PROBLEM
Where does the string "indirect" occur in the records below? Copy every line that holds it.

(Stored items from a collection)
★ ★ ★
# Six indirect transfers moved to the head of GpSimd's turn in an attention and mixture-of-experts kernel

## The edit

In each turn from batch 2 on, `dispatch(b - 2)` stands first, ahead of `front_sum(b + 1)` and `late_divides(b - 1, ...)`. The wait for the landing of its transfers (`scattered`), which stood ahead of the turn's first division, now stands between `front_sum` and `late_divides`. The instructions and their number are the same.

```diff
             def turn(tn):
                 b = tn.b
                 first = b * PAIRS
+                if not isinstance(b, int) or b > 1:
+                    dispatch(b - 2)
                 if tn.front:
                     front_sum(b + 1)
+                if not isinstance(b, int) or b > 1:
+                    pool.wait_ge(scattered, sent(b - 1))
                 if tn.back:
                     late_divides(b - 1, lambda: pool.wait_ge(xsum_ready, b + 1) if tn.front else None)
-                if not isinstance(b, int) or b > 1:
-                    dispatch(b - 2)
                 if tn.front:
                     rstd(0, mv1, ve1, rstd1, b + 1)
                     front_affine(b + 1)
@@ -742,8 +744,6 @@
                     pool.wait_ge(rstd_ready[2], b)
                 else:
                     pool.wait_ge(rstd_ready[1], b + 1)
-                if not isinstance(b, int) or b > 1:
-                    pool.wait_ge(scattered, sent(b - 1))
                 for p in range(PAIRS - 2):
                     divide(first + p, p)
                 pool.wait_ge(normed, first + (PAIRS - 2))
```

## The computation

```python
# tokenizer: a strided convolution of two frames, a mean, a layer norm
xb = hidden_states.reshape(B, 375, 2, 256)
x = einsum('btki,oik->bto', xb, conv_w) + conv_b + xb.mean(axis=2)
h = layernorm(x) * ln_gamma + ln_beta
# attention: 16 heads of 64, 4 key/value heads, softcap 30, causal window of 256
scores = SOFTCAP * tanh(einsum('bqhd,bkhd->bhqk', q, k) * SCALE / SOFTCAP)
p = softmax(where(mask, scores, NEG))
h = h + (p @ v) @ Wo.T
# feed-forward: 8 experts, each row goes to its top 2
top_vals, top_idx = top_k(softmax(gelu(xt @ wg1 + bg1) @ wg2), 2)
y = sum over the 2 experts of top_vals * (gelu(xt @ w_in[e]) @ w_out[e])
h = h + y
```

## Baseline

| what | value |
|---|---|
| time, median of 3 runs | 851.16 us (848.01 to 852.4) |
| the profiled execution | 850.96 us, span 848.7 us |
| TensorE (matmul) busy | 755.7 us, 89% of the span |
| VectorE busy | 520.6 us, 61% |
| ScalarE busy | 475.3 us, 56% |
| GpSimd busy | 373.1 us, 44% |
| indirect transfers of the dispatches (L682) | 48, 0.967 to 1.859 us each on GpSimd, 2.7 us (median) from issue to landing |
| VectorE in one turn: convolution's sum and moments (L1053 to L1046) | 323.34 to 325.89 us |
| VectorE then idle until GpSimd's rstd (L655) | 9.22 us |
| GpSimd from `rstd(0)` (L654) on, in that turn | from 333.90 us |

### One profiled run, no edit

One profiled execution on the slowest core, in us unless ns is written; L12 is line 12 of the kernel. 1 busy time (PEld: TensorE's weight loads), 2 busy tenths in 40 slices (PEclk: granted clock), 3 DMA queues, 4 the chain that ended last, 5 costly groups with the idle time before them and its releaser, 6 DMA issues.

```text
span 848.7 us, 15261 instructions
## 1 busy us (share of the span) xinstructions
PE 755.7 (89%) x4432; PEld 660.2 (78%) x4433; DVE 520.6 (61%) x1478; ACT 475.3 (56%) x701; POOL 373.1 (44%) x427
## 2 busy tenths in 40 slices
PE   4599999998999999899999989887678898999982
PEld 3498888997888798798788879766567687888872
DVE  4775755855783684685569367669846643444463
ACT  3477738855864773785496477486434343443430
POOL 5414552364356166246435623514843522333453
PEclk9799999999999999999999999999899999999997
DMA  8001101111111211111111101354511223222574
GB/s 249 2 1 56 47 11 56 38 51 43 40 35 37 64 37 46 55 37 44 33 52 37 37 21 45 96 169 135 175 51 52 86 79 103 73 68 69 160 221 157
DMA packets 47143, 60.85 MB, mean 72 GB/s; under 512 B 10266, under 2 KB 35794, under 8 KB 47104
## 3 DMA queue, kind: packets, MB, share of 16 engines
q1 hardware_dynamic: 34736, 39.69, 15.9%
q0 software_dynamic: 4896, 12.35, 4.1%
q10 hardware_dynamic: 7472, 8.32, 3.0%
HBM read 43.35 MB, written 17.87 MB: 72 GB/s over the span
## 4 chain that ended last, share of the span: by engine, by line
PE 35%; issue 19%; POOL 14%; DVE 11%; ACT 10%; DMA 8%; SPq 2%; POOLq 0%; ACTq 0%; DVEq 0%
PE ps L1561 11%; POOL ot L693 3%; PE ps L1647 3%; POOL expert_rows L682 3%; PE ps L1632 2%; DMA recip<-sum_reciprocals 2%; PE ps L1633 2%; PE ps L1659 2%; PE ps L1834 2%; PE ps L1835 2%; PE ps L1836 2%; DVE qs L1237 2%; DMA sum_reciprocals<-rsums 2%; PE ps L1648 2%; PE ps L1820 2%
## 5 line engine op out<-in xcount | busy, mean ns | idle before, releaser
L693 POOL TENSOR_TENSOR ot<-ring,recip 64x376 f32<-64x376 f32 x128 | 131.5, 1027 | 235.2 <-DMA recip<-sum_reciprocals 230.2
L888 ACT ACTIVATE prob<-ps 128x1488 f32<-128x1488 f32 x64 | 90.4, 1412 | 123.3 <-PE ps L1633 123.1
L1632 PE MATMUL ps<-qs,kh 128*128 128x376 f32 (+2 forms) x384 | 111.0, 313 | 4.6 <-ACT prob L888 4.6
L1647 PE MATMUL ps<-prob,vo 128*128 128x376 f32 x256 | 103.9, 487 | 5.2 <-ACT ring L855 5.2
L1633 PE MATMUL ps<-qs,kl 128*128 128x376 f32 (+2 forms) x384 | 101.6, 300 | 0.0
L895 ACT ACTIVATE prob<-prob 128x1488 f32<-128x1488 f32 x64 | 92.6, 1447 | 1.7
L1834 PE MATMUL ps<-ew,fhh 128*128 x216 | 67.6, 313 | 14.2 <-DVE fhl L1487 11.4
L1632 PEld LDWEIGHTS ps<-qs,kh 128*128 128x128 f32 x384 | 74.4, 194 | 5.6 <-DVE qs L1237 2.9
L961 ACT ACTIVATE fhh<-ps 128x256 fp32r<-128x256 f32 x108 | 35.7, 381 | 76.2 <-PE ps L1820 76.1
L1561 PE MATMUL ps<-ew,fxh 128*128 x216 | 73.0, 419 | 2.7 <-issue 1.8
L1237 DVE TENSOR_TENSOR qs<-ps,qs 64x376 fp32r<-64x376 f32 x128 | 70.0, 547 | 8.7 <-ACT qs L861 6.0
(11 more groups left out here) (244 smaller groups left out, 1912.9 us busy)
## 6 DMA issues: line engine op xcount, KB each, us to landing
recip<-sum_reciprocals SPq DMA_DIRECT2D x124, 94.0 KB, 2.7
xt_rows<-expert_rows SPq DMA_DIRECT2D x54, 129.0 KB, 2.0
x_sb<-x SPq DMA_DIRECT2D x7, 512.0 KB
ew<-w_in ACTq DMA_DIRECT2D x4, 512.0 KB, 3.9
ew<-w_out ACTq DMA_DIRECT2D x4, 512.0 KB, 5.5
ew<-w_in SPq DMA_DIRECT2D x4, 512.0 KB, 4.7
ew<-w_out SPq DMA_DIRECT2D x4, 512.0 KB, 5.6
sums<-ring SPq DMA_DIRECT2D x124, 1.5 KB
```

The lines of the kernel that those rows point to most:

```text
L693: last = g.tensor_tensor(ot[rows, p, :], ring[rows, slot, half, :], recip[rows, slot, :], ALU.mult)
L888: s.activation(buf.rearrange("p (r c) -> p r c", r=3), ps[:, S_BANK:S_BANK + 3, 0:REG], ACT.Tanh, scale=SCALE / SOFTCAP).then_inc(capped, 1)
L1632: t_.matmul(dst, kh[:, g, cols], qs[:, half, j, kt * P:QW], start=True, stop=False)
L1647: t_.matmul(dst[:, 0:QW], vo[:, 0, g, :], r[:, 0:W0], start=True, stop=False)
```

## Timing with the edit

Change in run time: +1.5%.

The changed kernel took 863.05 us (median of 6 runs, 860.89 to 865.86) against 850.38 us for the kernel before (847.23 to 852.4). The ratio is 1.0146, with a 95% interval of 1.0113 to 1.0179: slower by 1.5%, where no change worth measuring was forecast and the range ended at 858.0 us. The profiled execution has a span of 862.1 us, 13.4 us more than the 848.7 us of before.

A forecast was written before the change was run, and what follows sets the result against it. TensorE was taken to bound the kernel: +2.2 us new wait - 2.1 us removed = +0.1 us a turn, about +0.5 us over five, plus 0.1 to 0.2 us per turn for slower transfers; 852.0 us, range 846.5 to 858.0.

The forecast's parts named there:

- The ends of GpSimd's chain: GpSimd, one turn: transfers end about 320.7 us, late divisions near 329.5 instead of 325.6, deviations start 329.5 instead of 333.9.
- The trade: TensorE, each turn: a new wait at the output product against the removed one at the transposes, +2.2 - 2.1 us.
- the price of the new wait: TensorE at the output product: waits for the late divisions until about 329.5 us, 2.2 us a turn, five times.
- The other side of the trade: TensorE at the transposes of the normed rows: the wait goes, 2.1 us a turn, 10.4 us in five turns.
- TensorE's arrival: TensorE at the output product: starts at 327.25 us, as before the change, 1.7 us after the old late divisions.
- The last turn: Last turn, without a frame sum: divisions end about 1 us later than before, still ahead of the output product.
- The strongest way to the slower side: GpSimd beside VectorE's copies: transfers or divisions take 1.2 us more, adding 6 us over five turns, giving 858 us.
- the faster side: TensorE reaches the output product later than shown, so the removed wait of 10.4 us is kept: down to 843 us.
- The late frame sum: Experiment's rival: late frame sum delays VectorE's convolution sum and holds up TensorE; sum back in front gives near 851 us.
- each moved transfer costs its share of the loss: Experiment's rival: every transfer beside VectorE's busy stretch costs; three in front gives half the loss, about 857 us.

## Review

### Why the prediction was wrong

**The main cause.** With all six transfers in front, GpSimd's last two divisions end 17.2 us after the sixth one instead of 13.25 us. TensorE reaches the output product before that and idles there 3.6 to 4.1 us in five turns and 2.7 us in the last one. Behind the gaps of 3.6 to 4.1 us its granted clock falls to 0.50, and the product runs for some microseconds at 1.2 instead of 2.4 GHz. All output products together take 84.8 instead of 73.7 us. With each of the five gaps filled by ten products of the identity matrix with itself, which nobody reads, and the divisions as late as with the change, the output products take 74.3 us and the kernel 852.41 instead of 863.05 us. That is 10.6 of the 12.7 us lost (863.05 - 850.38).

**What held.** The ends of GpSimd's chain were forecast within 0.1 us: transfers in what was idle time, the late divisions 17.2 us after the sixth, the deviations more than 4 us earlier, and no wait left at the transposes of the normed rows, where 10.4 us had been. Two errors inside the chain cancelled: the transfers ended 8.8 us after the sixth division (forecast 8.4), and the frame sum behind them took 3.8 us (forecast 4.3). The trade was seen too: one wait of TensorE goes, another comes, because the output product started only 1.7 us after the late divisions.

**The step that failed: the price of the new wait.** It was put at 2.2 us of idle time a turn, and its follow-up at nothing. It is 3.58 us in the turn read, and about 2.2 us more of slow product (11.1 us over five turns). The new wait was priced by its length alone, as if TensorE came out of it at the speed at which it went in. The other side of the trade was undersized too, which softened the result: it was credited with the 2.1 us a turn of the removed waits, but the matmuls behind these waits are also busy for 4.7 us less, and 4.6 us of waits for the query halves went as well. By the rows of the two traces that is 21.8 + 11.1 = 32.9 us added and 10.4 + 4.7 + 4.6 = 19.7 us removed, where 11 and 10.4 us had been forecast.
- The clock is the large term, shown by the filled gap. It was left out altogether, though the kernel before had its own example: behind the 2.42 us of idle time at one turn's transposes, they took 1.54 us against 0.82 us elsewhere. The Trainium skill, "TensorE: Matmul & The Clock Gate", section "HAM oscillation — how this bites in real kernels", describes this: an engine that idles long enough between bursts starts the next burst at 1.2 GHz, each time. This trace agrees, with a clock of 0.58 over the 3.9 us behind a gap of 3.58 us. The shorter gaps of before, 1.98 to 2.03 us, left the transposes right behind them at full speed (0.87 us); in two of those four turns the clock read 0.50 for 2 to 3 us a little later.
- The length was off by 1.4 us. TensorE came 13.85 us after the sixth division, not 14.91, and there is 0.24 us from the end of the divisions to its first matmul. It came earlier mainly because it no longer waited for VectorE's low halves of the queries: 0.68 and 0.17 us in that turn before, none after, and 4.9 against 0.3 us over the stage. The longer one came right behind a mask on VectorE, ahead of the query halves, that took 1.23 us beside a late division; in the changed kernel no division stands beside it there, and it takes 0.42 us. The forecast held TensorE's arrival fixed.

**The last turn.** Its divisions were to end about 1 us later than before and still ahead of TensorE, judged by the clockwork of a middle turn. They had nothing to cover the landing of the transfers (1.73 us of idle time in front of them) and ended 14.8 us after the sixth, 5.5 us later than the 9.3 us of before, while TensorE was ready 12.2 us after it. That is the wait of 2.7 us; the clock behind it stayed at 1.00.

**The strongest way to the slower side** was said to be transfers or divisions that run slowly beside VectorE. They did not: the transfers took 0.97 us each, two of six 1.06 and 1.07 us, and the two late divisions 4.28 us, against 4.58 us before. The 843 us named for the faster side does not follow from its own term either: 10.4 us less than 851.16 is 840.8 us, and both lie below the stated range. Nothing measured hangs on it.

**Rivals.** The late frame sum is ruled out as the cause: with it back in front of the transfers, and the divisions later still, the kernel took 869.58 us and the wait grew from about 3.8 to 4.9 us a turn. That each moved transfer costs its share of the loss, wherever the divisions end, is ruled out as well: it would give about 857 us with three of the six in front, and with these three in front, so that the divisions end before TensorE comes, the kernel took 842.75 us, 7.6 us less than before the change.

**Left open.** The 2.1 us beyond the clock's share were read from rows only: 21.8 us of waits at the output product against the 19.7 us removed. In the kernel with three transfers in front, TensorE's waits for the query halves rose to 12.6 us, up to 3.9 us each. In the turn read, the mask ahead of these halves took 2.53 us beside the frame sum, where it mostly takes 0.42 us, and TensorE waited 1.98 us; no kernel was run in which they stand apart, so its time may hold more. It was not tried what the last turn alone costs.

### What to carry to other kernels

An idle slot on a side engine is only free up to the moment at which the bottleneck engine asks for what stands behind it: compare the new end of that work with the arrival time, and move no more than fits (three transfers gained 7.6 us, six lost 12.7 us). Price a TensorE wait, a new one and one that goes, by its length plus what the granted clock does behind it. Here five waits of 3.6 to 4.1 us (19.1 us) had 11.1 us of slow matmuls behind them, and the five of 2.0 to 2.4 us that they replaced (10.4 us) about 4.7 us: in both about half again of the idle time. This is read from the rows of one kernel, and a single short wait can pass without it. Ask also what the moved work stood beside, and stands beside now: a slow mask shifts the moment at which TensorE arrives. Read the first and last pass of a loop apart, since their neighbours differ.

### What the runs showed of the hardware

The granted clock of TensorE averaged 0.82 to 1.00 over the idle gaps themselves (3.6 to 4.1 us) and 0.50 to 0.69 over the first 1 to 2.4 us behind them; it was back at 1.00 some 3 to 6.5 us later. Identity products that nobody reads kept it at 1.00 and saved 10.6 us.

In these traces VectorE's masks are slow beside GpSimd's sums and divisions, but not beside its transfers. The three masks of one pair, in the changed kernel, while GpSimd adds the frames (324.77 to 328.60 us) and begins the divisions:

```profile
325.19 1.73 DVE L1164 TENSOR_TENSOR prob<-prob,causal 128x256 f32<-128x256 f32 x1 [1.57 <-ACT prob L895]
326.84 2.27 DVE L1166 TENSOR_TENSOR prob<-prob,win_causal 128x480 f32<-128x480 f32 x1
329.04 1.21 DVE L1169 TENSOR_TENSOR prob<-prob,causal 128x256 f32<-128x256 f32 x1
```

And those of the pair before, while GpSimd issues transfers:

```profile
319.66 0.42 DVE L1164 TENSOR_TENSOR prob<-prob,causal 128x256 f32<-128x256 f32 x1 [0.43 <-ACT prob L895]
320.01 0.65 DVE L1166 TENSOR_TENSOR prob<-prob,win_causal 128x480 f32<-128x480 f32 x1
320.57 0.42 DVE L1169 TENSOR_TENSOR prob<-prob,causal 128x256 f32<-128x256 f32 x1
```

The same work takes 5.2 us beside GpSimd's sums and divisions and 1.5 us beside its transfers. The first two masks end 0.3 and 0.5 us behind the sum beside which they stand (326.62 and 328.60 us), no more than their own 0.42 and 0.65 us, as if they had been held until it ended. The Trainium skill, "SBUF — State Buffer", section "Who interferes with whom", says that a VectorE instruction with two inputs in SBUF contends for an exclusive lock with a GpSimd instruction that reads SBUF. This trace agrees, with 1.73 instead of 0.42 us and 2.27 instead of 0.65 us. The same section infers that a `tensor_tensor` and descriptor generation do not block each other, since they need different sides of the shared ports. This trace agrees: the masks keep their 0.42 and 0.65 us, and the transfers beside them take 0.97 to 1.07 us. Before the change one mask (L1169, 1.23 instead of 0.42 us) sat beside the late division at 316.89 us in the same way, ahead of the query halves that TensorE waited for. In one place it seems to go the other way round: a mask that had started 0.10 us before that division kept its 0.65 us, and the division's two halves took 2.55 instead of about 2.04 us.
★ ★ ★
WRITTEN SOLUTION
# Six indirect transfers moved to the head of GpSimd's turn in an attention and mixture-of-experts kernel
| indirect transfers of the dispatches (L682) | 48, 0.967 to 1.859 us each on GpSimd, 2.7 us (median) from issue to landing |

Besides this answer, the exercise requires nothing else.